Para ser verdaderos es preciso que seamos tal y como nos imaginan los desconocidos.

Salvador Elizondo.

Escribir para uno mismo es igual que escribir para desconocidos, debe ser sencillo pues para ellos solo eres palabras y más palabras, pero eso tal vez sea lo único que somos y a la vez todo lo que somos, solo unas cuantas palabras nos definen ¿entonces por qué mostrar lo que escribes?, sobre todo con quien no tenemos trato, razones habrá por montones, se trata de ser lo que escribes ya que las escritura nos delata, si lo haces honestamente te revelará aunque no lo pretendas, y eso no debe ser problema si nos sentamos a escribir pensando en nadie más que en uno mismo, enclaustrado en mí puedo mostrarme más que estando en multitudes, encerrado en mí no me importa lo que de mi salga, de eso se trata, de verse uno mismo como un desconocido que tiene algo que decirse, y todos tenemos algo que decir, quien escribe lanza la primera piedra, con la que probablemente será golpeado, así que no importa que digas ni como lo hagas, a un desconocido no lo puedes engañar, debe ser tu propia mano la que te describa.

Pablo Jara.

*Rafael Coronel.
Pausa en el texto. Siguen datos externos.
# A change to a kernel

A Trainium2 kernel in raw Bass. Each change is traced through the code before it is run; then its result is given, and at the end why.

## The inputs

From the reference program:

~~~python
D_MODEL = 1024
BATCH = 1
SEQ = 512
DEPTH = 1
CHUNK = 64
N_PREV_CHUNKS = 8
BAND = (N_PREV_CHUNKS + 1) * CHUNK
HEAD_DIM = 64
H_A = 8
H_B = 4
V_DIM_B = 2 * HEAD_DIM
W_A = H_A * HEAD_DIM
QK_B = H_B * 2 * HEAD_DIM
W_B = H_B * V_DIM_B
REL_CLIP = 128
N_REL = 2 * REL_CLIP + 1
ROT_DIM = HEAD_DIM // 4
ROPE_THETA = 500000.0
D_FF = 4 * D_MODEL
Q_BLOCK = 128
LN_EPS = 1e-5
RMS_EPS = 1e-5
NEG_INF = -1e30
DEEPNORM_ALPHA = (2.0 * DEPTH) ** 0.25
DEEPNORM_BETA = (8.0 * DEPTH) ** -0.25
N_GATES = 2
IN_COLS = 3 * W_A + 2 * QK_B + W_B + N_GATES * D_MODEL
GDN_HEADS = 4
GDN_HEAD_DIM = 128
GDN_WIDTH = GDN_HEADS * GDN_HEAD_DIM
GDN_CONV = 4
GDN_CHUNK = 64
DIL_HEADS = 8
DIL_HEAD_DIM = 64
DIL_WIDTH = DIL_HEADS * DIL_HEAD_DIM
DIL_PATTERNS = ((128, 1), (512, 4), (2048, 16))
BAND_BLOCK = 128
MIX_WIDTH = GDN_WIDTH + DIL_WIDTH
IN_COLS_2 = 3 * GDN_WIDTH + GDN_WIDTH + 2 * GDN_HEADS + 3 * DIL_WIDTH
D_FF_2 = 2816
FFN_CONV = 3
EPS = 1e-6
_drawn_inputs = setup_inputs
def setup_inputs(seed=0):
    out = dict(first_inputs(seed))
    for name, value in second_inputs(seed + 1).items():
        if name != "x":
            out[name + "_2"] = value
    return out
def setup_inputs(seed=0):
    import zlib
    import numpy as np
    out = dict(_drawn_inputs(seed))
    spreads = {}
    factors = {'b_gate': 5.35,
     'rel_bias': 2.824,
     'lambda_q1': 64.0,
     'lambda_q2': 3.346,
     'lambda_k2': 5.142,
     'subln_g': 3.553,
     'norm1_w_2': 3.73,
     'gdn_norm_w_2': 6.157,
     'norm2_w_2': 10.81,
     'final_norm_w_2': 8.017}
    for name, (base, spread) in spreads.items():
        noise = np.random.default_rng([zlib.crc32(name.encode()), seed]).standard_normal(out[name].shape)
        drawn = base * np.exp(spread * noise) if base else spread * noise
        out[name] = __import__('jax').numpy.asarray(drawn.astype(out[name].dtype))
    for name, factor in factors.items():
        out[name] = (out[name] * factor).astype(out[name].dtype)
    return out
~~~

Serigrafia-92-x-70-cm-ed-22-de-100.

 

Ejercer el poder. Pablo Jara.

Ejercer el poder corrompe, someterse al poder degrada. Mijail Bakunin

“You Never Got Me Down Ray” Jake LaMotta

 

Por lo regular estamos nadando entre pirañas, en un mar de privilegios e injusticias, donde el chueco avanza más rápido y por lo regular ganando, ¿porque se tuerce? ¿Dónde se pudrió ese Ser? suponiendo que todos vengamos a este mundo en verdad inocentes, tenemos entonces que culpar al entorno o la vida que a cada quien le toca rodar, semillas mal plantadas dan frutos podridos, necios sin temor a morir, sin conocer lo que es morir, avanzan despreciando y alardeando sin conocer su final, con una idea errónea del amor, sin conocer el amor, ellos simplemente no estarán listos, moral torcida, lo inmoral les es gratificante, lo disfrutan, a diario observo el ritual de ese hombre de persignarse tres veces seguidas, besar la cruz antes de iniciar su día laboral, protegiéndose para poder joder en paz, con la ley de si no eres mi amigo eres mi enemigo, por unos cuantos pesos joden, ¿y así veneran a su dios?, estoy seguro que cualquier dios que se respete no alentaría este actuar y si ese dios existiese sería necesario abolirlo como diría ese anarquista ruso, y aunque dicen que las cosas caen por su propio peso, me enojaría no ver su caída desde primera fila y sin embargo pensar en ello me empobrece, torciendo algo en mí, y ¿entonces cómo podría escribir de ellos?, el placer de la escritura.

 

Pablo Jara.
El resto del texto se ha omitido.